*Problem to solve:*
Return every line from the one with "3. Operands of" through the one with "4. Run U = 8, STEPS", inclusive, exactly as it appears below.

*Records supplied:*
——

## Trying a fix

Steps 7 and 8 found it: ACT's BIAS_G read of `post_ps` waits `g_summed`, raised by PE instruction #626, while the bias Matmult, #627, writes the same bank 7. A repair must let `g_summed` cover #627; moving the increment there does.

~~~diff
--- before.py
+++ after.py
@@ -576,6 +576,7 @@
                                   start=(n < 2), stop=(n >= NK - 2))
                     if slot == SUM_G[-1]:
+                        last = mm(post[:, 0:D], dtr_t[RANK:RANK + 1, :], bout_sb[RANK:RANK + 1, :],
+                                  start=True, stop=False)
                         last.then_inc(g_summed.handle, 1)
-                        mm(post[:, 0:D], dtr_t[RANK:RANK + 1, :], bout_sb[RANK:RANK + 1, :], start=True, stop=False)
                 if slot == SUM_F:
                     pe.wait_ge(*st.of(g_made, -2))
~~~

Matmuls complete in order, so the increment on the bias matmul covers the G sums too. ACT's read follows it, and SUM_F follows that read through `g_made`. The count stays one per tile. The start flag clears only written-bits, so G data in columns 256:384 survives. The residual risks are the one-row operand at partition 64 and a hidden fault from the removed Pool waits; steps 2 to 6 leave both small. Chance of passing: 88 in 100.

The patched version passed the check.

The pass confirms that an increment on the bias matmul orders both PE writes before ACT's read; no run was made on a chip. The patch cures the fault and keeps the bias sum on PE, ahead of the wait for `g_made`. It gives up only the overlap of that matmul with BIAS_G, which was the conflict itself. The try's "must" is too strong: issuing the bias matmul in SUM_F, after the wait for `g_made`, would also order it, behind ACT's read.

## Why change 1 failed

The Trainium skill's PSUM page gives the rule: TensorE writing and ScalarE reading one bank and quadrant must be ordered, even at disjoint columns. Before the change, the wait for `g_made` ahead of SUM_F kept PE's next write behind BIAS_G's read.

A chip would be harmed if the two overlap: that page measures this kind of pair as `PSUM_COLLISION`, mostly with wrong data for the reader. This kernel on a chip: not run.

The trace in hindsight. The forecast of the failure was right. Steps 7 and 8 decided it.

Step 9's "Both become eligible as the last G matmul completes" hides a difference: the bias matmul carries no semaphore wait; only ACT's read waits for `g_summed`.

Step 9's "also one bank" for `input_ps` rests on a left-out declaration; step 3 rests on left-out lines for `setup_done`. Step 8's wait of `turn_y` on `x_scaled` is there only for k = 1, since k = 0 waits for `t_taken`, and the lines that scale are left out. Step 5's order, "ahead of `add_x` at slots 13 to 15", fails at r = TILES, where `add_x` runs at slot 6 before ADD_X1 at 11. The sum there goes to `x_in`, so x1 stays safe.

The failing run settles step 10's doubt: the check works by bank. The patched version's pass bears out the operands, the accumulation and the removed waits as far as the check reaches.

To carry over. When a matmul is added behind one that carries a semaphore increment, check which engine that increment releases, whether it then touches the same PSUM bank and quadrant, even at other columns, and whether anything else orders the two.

——

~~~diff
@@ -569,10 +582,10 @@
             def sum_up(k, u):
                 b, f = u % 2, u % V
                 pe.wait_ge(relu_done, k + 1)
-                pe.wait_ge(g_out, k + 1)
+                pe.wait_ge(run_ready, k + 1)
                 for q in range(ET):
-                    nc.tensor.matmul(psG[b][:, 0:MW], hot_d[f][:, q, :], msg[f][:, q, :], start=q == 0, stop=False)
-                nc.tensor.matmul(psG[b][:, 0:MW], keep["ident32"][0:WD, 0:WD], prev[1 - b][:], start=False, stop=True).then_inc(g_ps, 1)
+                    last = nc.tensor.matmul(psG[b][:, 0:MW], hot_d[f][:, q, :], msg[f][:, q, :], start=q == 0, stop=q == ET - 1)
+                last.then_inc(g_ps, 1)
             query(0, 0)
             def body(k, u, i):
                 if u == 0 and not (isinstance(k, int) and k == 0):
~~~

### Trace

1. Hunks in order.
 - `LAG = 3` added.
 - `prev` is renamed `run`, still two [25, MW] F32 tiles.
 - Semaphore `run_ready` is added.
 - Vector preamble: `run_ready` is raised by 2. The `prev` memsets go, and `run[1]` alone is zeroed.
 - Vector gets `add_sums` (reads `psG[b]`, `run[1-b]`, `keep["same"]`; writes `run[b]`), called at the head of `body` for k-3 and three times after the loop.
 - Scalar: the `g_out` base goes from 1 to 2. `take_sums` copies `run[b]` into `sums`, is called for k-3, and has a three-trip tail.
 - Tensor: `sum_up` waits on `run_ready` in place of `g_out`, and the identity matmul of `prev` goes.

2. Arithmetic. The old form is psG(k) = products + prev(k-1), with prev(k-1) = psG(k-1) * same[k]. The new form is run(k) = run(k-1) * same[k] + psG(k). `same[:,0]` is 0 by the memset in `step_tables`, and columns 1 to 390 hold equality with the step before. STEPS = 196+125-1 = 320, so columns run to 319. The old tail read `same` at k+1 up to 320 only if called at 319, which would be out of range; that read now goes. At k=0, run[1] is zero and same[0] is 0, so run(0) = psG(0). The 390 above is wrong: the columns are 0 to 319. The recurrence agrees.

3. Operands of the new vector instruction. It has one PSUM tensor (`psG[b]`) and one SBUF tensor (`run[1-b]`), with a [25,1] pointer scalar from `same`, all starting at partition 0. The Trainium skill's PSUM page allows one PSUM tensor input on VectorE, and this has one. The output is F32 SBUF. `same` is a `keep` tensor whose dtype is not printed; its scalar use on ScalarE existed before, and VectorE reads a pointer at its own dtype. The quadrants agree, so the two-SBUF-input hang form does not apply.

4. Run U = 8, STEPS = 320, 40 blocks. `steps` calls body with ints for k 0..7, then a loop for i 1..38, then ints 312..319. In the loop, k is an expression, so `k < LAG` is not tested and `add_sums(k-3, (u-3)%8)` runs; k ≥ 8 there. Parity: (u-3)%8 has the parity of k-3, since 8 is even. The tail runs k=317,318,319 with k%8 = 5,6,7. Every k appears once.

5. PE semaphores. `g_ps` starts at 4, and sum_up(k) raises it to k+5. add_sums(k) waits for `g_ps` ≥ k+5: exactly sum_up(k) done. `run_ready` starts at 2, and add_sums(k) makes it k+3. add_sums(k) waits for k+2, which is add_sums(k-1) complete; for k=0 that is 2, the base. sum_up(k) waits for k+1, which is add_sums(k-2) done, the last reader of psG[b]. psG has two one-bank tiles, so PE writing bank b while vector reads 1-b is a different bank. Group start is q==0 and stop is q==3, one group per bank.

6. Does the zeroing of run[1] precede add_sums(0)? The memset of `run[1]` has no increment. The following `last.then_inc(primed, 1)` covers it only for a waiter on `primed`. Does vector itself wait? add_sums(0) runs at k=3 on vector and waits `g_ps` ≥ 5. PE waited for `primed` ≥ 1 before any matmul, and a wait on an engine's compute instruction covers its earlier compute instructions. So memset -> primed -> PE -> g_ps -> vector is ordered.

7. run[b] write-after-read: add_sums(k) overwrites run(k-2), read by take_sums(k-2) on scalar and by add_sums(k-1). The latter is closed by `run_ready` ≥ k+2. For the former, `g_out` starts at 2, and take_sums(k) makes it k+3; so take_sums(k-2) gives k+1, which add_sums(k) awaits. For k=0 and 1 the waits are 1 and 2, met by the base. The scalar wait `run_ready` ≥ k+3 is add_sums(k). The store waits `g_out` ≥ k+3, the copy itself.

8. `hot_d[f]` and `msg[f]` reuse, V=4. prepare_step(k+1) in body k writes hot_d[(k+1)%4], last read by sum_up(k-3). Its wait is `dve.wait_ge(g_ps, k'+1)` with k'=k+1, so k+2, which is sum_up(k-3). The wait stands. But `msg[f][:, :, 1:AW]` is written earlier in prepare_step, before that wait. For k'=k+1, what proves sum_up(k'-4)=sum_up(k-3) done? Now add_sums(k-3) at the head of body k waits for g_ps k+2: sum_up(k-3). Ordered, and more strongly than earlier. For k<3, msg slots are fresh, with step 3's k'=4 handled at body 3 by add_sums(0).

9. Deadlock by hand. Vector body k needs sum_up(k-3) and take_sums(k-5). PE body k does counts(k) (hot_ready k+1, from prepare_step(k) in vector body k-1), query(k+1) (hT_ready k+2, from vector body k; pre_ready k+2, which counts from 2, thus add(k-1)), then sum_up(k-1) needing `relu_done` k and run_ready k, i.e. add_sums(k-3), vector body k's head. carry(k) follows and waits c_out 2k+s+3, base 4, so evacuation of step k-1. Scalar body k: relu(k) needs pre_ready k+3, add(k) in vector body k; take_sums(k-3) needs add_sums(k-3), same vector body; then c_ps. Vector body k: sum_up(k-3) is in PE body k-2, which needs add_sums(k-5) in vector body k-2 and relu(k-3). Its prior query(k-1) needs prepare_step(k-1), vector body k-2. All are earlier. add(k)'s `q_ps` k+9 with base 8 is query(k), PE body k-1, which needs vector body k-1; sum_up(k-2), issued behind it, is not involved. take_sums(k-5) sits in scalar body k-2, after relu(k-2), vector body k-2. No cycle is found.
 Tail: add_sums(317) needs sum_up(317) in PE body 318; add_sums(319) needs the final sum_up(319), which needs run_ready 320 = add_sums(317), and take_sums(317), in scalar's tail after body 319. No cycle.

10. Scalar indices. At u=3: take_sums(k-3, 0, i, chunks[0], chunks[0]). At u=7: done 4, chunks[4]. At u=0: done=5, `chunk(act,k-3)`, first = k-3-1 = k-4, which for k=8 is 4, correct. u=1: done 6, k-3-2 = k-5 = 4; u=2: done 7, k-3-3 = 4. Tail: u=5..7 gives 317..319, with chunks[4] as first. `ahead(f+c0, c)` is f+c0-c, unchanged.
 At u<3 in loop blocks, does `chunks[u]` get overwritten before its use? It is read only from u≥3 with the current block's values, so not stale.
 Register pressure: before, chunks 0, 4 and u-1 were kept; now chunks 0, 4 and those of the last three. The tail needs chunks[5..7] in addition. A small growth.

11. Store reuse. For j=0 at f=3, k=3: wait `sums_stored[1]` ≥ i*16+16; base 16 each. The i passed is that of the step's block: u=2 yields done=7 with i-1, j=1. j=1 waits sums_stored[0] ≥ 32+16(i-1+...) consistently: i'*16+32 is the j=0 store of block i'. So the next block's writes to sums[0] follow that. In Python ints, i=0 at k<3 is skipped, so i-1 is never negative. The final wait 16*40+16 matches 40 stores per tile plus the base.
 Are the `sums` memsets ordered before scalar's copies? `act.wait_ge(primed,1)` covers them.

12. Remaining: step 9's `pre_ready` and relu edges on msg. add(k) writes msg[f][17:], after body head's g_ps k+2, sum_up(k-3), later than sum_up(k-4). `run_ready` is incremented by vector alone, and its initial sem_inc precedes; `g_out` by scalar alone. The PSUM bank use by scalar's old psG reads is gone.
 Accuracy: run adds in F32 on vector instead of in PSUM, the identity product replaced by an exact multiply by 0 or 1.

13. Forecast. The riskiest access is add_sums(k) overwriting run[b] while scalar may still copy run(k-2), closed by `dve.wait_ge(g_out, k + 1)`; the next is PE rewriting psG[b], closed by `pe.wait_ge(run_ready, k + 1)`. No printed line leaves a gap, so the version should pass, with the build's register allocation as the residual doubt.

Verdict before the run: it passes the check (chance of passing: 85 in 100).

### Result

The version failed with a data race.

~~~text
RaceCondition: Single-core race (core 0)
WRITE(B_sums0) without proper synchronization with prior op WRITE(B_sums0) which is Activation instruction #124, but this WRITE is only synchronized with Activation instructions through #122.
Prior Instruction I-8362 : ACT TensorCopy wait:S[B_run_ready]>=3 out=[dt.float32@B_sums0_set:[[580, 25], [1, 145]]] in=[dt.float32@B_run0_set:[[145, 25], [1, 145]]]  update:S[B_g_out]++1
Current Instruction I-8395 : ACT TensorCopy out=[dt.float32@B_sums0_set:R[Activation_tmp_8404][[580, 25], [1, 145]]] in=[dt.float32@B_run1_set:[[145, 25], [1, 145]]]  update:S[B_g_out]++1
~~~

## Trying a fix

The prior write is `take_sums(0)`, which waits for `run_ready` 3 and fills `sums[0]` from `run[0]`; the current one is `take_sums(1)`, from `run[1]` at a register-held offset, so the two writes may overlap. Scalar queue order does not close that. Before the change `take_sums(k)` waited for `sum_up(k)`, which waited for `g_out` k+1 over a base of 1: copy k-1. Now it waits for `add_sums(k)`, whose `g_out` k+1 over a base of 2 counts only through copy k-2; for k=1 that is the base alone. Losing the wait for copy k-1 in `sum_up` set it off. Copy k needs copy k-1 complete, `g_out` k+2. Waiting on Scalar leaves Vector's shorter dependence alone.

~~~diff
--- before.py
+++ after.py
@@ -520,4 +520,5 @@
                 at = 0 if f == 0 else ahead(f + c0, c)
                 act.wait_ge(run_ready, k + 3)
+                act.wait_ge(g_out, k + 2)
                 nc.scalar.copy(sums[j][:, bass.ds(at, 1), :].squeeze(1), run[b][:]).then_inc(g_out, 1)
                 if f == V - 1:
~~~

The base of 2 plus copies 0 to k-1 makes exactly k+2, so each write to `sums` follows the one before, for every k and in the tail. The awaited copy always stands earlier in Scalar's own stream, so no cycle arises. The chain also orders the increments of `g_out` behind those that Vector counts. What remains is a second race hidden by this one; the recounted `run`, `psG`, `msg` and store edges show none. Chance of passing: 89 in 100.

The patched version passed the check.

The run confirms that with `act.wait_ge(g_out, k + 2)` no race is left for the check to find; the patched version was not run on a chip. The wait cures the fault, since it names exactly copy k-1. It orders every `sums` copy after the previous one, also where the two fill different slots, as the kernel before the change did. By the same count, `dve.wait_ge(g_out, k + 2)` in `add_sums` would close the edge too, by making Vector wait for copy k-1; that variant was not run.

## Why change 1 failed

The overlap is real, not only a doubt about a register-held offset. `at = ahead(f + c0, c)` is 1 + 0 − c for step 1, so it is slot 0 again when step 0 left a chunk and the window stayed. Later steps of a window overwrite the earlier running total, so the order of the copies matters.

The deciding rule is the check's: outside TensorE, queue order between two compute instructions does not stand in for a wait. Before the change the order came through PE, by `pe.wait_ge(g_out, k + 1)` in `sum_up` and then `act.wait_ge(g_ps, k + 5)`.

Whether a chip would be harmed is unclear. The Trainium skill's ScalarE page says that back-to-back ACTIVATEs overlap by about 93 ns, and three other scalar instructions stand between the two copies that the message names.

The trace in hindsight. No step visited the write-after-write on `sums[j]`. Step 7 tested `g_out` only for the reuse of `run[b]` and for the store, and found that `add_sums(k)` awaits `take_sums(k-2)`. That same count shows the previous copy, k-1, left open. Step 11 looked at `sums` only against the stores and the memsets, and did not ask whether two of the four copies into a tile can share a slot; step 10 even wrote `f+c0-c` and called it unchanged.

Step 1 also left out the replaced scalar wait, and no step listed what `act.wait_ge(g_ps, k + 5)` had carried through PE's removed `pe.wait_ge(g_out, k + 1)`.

——

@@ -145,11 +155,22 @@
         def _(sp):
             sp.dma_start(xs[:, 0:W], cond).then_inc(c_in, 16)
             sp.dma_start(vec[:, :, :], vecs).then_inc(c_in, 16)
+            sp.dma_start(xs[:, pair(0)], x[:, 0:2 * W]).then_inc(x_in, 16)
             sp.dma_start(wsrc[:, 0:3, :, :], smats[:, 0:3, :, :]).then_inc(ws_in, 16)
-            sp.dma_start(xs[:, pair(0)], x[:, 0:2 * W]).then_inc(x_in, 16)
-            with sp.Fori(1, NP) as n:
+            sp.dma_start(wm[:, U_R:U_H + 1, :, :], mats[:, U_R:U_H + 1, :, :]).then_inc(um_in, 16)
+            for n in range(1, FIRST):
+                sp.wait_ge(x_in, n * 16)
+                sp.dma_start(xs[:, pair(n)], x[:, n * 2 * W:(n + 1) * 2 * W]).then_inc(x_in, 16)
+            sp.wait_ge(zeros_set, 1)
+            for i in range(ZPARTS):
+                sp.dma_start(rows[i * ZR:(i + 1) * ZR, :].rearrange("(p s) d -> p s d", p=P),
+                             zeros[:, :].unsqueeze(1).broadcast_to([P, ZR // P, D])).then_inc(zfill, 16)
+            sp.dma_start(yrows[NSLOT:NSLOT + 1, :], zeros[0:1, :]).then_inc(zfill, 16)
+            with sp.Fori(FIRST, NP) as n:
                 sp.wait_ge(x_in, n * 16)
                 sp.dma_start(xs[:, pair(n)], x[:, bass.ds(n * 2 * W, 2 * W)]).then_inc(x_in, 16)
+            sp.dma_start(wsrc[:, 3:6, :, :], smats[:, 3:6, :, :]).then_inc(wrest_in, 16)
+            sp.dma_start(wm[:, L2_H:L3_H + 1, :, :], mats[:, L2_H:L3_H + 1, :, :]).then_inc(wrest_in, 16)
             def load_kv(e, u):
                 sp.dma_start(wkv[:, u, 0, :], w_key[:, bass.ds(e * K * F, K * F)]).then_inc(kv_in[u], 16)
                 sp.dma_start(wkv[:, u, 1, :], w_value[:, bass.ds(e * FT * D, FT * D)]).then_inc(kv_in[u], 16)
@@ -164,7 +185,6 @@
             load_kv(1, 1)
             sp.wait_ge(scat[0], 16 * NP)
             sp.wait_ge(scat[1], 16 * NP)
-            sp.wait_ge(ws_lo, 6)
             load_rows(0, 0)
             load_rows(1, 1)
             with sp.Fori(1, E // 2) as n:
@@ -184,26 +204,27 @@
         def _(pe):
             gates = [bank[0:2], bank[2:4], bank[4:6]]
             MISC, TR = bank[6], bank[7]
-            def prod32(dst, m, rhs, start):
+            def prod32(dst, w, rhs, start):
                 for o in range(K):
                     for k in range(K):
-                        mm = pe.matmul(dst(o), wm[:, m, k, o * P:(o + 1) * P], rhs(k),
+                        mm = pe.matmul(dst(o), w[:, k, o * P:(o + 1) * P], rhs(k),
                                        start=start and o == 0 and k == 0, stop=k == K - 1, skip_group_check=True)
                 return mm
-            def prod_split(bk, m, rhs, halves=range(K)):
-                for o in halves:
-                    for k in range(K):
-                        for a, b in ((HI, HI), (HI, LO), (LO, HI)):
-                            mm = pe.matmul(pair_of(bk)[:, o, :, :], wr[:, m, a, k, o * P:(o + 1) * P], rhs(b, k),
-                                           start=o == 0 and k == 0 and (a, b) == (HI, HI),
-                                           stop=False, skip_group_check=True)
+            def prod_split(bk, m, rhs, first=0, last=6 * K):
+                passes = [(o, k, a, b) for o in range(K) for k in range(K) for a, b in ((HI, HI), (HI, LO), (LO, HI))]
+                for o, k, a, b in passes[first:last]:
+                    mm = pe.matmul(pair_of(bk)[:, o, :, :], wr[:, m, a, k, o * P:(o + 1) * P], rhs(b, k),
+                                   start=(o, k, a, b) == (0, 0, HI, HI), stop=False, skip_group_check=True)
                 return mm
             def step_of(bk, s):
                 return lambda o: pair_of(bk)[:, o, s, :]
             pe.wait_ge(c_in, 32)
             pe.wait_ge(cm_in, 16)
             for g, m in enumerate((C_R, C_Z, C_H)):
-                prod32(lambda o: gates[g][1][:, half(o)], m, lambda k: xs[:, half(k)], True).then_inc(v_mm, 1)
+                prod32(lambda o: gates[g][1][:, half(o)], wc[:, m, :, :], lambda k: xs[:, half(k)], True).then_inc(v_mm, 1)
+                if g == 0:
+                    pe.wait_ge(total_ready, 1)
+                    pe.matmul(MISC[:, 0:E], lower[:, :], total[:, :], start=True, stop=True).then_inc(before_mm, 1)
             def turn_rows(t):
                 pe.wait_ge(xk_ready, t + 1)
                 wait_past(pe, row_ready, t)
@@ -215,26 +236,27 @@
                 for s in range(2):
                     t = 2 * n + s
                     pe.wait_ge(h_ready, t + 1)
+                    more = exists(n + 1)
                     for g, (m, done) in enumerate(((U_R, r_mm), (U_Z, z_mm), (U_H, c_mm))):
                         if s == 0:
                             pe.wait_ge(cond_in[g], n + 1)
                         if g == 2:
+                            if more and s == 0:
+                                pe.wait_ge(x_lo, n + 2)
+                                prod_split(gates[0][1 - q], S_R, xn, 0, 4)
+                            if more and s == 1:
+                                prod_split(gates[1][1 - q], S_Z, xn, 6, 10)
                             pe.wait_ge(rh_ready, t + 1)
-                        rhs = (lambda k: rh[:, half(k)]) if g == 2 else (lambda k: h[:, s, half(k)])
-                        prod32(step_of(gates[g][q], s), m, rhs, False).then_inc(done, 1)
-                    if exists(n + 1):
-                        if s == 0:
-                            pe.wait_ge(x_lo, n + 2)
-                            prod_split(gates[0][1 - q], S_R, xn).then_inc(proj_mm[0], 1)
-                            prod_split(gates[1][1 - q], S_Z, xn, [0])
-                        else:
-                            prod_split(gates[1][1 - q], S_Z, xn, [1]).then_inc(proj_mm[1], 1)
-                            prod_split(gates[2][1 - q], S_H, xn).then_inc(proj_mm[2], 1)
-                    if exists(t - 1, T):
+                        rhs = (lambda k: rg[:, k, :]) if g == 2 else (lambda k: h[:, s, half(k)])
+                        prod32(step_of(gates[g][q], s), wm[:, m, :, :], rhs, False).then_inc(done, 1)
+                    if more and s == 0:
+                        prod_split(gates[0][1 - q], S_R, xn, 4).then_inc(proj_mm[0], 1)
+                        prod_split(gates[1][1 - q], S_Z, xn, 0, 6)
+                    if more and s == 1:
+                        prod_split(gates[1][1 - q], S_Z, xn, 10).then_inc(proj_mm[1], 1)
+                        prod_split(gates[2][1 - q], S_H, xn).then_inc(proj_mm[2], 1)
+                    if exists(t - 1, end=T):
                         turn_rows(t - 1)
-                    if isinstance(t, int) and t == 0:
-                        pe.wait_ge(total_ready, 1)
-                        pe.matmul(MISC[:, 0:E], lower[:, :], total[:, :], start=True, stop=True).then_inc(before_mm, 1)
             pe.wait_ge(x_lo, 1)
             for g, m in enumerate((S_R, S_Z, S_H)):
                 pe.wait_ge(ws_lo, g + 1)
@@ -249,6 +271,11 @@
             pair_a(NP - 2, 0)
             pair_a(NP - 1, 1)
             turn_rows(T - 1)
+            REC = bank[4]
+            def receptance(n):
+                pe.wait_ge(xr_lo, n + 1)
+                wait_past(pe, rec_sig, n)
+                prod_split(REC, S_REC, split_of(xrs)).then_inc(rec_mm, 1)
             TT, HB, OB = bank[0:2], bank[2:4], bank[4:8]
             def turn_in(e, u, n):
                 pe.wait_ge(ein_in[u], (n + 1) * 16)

——

*Output below:*
3. Operands of the new vector instruction. It has one PSUM tensor (`psG[b]`) and one SBUF tensor (`run[1-b]`), with a [25,1] pointer scalar from `same`, all starting at partition 0. The Trainium skill's PSUM page allows one PSUM tensor input on VectorE, and this has one. The output is F32 SBUF. `same` is a `keep` tensor whose dtype is not printed; its scalar use on ScalarE existed before, and VectorE reads a pointer at its own dtype. The quadrants agree, so the two-SBUF-input hang form does not apply.

4. Run U = 8, STEPS = 320, 40 blocks. `steps` calls body with ints for k 0..7, then a loop for i 1..38, then ints 312..319. In the loop, k is an expression, so `k < LAG` is not tested and `add_sums(k-3, (u-3)%8)` runs; k ≥ 8 there. Parity: (u-3)%8 has the parity of k-3, since 8 is even. The tail runs k=317,318,319 with k%8 = 5,6,7. Every k appears once.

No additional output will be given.